Closed JulienLamour closed 1 year ago
@JulienLamour I am somewhat indifferent but I do think any final prepared data should/could be in .csv format. The intermediate files could stay as Rdata. Why Rdata is nice is that they are fast to load and they can be multi-dimensional
Long term sqlite is probably a better way to contain all prepared data but no need to do that yet.
I've also messed around with fst files in the past: https://github.com/fstpackage/fst/
Its a nice package and definitely shrinks and speeds dataframe operations.
I support having csv as the final data product format.
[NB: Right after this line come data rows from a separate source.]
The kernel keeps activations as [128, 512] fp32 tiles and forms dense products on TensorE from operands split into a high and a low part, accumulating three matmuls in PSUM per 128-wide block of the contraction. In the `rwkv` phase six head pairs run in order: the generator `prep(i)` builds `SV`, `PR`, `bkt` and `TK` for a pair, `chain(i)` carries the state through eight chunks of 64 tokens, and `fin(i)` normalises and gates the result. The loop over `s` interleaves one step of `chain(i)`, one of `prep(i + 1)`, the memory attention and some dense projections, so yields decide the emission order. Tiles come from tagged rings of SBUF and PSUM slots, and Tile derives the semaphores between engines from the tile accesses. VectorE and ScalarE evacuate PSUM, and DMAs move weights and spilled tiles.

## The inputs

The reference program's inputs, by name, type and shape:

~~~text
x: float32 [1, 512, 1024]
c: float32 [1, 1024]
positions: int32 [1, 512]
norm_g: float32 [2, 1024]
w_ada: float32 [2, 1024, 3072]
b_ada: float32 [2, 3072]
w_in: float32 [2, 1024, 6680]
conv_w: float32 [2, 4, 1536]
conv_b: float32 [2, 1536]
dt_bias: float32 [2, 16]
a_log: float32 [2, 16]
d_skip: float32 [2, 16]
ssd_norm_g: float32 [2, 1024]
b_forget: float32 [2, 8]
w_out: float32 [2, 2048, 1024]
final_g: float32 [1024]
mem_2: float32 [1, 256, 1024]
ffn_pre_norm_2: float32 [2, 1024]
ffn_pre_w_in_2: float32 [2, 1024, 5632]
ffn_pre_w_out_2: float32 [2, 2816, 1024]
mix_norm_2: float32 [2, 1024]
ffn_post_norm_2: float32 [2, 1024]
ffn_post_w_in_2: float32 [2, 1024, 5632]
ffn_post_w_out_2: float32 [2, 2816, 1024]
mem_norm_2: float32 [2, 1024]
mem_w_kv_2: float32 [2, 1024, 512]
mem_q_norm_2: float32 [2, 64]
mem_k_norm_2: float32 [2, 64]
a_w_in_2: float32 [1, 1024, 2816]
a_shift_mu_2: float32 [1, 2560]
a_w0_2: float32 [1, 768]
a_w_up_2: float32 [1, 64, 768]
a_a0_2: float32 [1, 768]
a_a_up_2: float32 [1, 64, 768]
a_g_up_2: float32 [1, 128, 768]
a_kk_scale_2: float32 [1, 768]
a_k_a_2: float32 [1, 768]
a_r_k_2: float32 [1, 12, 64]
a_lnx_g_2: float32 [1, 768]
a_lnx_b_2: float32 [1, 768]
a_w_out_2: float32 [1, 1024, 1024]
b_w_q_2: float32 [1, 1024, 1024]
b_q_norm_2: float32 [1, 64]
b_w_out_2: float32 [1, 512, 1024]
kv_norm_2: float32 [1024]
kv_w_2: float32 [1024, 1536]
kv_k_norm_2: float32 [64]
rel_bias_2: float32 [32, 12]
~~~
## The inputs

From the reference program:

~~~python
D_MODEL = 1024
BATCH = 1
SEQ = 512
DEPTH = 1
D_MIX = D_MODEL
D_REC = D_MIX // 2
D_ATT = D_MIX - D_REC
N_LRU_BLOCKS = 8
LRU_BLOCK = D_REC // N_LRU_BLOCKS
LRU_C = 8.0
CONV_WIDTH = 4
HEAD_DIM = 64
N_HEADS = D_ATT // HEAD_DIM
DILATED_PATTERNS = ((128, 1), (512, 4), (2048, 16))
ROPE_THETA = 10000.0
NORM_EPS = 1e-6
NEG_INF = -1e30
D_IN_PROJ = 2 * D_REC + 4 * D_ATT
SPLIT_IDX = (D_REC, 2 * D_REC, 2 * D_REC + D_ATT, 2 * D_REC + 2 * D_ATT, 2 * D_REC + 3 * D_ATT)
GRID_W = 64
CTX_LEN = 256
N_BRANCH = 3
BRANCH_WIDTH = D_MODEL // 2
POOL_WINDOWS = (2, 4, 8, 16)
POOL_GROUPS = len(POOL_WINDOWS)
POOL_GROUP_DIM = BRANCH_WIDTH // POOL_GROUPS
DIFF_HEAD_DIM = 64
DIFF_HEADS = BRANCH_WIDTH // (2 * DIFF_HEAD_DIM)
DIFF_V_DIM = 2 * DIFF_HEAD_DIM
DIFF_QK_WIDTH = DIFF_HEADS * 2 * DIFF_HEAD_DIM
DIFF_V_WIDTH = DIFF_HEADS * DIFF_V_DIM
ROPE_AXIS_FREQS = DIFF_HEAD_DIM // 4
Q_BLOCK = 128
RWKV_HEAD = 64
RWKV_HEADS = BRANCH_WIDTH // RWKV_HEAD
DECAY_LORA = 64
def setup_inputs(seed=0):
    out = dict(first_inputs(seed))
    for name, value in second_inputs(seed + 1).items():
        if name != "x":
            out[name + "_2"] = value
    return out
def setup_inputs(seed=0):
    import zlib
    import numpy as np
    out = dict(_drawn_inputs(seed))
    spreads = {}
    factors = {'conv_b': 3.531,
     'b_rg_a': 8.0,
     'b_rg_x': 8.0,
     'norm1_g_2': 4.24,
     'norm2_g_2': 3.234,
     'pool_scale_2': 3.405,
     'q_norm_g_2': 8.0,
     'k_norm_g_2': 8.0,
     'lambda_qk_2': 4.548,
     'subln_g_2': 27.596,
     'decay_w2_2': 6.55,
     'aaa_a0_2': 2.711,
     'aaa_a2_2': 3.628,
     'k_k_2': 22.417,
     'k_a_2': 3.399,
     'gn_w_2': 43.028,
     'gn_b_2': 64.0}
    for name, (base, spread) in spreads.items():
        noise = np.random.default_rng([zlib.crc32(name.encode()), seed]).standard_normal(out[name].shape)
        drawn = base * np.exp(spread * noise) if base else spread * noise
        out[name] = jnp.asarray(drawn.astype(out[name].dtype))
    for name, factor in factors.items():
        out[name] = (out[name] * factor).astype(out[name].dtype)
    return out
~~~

As far as I know it's the most universal.
Ok, I ll add a "curated dataset" folder where we maintain the finished overall database in the form of several csv (the same as in the data curation pdf that I showed you). I ll keep the Rdata as intermediate files.
@regnans I agree, very universal. I think for the intermediate we dont need to do that since it could then lead to increasing the number of files because instead of embedding multiple dataframes and data types in one file, we would then have a CSV for each. But in terms of the final gasex dataset and final spectra dataset, the files users will use, it should be csv - though they are more "expensive" (size, speed) than other formats (e.g. fst)
For sure. Only final products need be csv, no need to "export" intermediate products.
Hey Shawn @serbinsh ,
As you know, to start I used the Rdata format as intermediate outputs of the pipeline for each dataset. Before starting to curate everything in a hopefully final and stable state, maybe we should consider using .csv instead. What do you think?